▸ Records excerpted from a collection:

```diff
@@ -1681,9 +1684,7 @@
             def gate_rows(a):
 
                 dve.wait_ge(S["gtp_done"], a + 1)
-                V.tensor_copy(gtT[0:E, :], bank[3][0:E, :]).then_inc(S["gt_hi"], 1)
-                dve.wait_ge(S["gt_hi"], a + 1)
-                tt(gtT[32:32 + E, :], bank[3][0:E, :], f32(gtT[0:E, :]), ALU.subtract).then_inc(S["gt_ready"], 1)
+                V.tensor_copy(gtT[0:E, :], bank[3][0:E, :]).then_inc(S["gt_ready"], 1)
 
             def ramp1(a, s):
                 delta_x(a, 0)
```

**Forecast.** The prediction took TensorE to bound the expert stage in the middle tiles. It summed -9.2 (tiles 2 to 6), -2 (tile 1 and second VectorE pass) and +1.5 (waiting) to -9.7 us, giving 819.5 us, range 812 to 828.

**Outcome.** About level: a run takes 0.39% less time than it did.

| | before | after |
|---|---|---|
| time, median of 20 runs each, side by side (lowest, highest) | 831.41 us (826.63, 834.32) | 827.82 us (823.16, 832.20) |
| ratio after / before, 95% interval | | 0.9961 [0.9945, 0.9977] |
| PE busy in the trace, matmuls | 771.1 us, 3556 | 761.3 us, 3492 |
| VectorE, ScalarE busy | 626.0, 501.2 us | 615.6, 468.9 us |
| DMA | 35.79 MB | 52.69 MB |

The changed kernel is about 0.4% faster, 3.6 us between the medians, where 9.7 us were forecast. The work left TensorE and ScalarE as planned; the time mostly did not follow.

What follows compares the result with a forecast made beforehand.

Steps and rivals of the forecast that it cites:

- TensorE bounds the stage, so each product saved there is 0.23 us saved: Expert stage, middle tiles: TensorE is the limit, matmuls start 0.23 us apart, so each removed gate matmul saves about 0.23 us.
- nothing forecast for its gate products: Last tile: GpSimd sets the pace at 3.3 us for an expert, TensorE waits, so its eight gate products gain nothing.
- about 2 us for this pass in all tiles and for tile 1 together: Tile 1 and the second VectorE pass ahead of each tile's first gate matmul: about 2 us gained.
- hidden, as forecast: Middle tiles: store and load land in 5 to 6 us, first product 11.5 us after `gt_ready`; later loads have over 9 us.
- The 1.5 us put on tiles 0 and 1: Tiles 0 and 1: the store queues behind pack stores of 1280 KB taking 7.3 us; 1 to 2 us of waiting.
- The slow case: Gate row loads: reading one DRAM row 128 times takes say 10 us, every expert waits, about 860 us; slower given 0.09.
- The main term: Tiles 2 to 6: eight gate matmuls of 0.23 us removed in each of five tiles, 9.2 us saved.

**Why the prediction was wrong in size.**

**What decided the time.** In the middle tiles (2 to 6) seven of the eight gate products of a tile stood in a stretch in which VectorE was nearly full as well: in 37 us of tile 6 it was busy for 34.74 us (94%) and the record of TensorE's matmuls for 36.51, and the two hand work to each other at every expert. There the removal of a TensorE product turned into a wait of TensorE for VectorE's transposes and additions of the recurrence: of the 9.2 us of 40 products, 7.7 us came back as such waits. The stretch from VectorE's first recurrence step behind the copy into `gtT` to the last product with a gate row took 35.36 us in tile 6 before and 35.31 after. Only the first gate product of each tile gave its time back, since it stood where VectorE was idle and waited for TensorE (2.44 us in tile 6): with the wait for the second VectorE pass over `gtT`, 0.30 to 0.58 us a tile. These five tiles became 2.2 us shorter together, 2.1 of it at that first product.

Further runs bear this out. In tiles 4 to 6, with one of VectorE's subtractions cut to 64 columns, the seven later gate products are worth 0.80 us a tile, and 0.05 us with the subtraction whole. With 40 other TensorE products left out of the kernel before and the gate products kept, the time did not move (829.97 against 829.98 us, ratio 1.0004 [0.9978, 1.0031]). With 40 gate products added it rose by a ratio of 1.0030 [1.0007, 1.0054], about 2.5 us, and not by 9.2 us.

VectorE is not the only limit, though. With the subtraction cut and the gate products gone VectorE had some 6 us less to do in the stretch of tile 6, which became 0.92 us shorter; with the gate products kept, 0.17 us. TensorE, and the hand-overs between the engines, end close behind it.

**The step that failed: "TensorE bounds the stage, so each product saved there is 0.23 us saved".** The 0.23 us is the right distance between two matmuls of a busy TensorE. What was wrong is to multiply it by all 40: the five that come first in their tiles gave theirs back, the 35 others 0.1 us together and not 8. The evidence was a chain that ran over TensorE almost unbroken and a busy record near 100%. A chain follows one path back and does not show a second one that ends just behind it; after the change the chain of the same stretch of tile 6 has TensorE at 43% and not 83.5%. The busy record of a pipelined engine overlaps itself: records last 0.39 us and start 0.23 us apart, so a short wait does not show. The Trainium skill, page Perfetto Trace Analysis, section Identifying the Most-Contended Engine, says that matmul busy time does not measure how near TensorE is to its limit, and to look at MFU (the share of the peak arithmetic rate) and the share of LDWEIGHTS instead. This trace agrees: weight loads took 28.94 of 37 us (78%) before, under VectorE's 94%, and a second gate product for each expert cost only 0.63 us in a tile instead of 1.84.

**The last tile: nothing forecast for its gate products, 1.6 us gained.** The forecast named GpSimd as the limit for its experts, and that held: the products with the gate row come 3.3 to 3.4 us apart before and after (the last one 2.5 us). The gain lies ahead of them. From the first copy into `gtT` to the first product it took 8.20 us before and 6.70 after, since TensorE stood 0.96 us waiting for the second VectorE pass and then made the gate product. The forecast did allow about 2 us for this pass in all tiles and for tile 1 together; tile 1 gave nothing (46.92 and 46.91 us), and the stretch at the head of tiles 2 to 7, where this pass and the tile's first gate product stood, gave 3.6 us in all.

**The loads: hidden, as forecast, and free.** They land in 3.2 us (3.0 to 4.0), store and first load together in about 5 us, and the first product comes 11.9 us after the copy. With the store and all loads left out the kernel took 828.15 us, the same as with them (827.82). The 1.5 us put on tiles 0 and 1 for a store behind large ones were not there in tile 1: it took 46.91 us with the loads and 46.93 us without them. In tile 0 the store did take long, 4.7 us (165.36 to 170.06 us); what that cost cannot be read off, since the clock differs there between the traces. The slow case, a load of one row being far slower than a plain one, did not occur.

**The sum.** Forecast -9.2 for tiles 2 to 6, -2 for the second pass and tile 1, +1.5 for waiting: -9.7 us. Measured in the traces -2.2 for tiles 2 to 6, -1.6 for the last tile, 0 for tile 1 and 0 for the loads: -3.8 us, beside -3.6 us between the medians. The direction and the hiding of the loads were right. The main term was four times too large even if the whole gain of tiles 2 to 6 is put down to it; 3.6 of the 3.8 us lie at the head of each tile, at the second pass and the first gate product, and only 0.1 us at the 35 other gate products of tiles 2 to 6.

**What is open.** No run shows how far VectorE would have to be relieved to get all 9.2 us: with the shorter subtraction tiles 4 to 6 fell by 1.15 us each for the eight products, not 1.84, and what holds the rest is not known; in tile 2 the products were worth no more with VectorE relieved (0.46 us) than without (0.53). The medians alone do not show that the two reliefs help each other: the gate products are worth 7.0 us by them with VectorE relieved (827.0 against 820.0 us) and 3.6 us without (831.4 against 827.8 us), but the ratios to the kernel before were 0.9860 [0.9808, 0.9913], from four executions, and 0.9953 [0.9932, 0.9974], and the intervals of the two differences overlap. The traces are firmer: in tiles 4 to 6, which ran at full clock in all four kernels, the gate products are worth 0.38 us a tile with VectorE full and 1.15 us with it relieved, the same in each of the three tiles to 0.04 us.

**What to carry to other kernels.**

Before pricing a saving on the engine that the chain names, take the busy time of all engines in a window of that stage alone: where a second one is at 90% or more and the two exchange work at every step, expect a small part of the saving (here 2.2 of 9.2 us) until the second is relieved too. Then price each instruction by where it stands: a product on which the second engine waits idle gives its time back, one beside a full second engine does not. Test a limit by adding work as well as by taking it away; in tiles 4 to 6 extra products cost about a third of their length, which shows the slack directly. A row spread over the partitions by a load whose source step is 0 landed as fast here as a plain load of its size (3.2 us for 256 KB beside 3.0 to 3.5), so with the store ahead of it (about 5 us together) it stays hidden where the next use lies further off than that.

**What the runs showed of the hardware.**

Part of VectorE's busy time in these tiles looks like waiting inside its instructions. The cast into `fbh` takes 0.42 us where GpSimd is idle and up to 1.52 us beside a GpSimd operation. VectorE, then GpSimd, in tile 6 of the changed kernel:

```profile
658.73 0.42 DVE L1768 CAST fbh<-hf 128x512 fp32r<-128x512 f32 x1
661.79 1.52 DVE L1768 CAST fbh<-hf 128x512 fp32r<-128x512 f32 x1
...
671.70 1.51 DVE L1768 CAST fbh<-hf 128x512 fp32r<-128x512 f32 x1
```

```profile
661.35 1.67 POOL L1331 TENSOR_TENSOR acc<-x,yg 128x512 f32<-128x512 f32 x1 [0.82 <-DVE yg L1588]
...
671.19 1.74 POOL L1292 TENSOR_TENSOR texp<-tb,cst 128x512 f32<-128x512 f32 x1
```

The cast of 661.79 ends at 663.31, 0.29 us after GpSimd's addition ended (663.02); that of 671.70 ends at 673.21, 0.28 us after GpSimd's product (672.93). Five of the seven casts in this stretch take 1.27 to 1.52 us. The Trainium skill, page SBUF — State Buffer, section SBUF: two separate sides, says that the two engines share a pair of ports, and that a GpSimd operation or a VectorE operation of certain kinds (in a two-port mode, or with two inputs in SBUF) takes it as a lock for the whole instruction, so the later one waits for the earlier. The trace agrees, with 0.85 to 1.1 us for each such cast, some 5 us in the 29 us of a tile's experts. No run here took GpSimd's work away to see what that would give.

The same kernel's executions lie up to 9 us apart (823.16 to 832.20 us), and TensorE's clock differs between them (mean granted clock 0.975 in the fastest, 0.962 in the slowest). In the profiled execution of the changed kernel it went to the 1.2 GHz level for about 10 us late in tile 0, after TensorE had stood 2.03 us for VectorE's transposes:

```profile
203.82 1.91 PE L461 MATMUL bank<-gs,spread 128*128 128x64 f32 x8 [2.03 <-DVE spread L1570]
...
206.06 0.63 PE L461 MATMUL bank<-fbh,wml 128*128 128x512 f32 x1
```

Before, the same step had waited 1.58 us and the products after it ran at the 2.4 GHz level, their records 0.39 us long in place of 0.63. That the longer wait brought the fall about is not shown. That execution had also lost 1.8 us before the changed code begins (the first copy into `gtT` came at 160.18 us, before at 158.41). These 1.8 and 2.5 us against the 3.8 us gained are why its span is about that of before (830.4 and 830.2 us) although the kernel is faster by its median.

▸ What is expected: Counting only lines that hold the word "spread", state how many there are in the data. Write the number alone.

▸ Completed exercise: 2